* Task description *
Nothing but the lines from the one containing "ones show none." through the one containing "9. u0 at m=15.", both included, should be given again, each exactly as written below.

======== Data extract

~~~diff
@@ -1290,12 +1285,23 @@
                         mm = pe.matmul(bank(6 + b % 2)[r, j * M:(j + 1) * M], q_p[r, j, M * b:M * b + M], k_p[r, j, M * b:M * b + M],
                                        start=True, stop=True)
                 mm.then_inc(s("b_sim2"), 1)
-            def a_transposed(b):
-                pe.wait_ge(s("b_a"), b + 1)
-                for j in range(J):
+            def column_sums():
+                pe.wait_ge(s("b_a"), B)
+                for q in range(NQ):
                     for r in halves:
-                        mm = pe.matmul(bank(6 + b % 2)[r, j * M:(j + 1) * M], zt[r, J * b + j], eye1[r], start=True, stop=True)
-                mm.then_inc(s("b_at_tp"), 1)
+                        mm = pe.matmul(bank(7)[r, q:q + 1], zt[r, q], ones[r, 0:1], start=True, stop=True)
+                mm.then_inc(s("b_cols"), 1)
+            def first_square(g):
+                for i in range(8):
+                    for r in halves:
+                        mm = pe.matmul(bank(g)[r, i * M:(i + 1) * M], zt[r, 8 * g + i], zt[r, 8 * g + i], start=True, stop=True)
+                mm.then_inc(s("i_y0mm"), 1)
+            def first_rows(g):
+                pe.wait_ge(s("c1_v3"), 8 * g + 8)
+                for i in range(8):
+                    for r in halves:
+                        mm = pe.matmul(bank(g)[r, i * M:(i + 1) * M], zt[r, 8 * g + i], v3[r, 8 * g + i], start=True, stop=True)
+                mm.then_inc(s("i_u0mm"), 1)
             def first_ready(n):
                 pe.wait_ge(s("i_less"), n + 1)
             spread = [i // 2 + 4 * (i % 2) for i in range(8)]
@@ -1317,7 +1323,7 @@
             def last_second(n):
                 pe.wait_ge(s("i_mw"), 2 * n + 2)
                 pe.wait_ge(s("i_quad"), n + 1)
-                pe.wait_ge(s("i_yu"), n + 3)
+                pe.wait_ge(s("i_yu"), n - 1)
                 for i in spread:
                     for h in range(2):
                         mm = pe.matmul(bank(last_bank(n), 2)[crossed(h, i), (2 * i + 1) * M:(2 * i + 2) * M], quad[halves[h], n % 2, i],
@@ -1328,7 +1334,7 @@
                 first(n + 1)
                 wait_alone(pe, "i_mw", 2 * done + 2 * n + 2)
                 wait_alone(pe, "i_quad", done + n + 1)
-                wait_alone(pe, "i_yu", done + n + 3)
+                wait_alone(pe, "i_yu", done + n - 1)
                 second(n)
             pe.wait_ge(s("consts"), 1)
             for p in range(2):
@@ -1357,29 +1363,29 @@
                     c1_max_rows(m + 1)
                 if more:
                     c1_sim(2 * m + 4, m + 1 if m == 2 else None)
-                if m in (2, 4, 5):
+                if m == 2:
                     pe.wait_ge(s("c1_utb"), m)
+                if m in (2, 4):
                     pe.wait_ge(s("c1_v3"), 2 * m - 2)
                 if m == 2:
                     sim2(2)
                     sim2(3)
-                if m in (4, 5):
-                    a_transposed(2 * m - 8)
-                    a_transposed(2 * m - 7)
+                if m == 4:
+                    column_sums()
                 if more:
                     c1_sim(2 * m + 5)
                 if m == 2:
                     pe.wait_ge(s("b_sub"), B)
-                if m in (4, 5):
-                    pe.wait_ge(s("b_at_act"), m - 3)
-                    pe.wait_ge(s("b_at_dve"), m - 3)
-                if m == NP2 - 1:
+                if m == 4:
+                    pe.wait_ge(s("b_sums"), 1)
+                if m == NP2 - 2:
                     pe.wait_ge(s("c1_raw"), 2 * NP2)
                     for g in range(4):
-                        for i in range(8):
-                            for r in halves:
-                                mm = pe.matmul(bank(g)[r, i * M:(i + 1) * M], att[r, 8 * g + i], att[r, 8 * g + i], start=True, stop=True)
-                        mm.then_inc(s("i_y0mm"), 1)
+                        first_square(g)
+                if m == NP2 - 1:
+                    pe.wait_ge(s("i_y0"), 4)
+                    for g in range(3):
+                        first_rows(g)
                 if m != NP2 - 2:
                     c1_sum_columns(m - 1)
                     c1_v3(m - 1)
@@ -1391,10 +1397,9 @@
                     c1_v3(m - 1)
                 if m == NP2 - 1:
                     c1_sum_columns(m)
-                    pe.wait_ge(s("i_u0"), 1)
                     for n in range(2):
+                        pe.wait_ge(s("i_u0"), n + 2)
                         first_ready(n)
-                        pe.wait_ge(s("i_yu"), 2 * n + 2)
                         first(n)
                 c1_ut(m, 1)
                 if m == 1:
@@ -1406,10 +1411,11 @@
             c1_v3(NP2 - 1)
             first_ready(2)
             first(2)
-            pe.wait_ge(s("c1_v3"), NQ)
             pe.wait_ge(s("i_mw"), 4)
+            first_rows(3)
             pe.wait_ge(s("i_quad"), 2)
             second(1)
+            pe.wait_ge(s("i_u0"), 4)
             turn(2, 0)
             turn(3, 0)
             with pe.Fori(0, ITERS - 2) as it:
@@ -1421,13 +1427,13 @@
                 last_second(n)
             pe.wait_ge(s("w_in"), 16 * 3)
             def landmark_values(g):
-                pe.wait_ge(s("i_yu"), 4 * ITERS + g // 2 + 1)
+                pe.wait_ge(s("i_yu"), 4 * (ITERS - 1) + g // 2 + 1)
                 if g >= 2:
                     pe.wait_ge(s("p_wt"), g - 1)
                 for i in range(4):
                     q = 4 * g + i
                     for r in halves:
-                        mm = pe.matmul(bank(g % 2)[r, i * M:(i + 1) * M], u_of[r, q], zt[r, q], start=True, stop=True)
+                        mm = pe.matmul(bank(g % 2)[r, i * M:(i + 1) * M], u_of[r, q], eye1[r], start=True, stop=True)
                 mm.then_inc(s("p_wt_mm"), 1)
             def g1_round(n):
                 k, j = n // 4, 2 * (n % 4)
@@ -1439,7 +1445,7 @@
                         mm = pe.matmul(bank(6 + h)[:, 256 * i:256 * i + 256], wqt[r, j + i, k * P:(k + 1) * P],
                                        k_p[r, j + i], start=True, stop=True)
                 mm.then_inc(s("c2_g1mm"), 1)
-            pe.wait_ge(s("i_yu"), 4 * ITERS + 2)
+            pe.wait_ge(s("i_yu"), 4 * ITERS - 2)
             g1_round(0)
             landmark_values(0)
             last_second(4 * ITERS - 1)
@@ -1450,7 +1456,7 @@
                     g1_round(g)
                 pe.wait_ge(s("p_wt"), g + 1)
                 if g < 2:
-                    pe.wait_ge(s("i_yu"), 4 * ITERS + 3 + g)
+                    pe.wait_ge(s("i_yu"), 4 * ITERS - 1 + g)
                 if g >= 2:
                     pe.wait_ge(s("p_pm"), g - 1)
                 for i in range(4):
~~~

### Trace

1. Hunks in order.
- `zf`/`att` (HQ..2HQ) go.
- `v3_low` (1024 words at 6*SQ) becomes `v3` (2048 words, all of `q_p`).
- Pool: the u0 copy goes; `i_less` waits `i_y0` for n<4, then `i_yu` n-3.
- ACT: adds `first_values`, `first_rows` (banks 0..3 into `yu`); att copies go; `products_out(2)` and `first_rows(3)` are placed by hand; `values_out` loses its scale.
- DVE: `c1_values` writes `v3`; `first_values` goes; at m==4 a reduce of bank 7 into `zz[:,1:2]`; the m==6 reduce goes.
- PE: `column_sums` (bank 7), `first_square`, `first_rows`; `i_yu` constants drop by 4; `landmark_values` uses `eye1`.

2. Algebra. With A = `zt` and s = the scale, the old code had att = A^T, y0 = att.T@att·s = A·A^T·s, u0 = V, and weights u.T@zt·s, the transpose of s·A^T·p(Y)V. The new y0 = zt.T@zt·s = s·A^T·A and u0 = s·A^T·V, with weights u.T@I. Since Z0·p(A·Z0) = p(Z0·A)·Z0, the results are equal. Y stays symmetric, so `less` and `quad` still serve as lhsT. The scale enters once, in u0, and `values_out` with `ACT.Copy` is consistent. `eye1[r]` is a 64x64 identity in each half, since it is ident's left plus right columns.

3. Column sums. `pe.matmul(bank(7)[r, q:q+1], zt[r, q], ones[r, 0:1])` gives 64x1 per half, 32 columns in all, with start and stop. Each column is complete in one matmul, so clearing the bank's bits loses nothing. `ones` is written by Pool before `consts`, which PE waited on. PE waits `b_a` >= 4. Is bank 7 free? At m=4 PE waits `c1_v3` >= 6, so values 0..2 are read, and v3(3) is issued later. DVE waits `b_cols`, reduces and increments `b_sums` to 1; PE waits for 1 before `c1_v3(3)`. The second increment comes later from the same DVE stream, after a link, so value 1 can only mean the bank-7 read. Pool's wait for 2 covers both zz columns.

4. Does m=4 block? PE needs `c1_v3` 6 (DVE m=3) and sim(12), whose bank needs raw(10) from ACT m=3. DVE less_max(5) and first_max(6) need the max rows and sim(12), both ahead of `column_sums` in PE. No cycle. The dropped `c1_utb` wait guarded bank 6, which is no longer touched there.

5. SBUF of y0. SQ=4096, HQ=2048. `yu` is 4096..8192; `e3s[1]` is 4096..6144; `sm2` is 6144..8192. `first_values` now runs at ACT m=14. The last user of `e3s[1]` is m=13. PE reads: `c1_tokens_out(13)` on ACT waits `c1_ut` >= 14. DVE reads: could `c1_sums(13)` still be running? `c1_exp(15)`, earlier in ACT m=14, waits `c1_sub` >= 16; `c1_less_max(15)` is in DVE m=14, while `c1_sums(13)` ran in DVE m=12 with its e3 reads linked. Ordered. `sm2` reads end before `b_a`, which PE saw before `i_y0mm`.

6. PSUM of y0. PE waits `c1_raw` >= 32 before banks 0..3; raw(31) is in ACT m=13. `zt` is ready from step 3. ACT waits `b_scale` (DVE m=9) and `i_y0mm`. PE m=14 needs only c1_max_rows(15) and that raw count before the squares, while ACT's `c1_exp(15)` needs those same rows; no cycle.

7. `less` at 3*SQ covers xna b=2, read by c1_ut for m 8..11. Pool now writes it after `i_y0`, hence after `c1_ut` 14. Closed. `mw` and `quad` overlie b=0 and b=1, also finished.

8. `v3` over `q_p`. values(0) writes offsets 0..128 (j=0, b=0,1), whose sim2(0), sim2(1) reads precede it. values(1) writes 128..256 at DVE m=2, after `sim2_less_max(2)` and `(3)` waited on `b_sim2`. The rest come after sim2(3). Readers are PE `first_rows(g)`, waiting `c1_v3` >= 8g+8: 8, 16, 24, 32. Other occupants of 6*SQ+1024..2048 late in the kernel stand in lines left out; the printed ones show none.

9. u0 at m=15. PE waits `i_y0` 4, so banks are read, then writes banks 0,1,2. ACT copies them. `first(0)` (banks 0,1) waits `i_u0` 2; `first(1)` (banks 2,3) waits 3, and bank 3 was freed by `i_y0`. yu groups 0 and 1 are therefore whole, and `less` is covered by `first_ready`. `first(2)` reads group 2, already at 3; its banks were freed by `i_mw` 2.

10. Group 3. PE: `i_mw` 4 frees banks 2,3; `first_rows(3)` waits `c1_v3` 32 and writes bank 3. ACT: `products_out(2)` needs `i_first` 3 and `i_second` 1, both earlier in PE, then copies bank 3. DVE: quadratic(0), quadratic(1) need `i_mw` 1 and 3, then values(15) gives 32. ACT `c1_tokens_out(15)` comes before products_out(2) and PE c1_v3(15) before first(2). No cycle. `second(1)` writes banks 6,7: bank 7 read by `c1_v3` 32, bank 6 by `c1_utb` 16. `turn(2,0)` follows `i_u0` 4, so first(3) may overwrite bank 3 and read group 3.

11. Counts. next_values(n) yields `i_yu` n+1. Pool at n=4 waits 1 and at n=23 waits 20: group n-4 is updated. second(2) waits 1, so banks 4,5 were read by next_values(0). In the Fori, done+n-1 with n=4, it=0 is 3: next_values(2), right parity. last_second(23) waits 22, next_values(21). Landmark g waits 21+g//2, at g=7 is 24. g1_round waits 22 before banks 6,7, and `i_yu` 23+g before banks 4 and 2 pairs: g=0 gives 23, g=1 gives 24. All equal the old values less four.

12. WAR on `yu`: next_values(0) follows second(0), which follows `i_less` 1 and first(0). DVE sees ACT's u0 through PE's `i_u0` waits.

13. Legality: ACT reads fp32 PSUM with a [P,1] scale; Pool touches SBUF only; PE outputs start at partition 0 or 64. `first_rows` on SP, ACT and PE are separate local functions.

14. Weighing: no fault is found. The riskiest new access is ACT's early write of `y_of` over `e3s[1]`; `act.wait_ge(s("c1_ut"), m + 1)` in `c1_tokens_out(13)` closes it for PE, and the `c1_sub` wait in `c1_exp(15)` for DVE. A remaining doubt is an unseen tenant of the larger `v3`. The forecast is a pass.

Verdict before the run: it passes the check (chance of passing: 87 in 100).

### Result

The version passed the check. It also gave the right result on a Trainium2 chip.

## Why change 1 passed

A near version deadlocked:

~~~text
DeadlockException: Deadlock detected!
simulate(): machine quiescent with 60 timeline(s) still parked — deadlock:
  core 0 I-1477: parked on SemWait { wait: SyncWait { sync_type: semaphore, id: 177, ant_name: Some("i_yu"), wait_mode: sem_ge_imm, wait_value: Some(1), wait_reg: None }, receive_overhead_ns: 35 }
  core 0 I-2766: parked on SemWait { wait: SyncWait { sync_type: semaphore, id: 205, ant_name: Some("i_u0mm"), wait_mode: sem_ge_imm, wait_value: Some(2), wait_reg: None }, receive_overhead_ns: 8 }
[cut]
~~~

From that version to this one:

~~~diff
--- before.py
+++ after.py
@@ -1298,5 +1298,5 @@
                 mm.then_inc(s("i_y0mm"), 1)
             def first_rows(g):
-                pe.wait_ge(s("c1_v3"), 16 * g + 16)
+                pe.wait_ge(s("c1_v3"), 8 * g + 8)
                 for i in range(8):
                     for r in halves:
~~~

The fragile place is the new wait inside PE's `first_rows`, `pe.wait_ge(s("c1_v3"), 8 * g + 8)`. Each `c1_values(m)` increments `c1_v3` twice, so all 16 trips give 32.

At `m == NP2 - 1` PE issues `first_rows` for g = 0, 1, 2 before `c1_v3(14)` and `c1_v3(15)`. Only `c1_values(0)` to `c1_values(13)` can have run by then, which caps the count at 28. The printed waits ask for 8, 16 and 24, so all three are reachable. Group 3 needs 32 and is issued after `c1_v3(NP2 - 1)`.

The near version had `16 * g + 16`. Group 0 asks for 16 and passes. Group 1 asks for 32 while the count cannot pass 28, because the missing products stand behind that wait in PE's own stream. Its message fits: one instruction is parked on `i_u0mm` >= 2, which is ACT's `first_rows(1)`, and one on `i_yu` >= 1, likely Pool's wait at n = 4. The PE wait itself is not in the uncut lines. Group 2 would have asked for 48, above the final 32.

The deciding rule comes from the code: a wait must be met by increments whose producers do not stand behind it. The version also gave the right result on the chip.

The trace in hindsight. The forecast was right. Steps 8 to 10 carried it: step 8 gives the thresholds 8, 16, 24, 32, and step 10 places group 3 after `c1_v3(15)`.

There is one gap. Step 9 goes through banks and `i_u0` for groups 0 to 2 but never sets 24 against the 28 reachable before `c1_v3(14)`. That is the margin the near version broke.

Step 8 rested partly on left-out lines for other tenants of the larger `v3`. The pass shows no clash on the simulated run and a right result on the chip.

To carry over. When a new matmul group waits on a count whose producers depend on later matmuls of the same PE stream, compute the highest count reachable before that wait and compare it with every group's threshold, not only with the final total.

================

* The answer *
8. `v3` over `q_p`. values(0) writes offsets 0..128 (j=0, b=0,1), whose sim2(0), sim2(1) reads precede it. values(1) writes 128..256 at DVE m=2, after `sim2_less_max(2)` and `(3)` waited on `b_sim2`. The rest come after sim2(3). Readers are PE `first_rows(g)`, waiting `c1_v3` >= 8g+8: 8, 16, 24, 32. Other occupants of 6*SQ+1024..2048 late in the kernel stand in lines left out; the printed ones show none.

9. u0 at m=15. PE waits `i_y0` 4, so banks are read, then writes banks 0,1,2. ACT copies them. `first(0)` (banks 0,1) waits `i_u0` 2; `first(1)` (banks 2,3) waits 3, and bank 3 was freed by `i_y0`. yu groups 0 and 1 are therefore whole, and `less` is covered by `first_ready`. `first(2)` reads group 2, already at 3; its banks were freed by `i_mw` 2.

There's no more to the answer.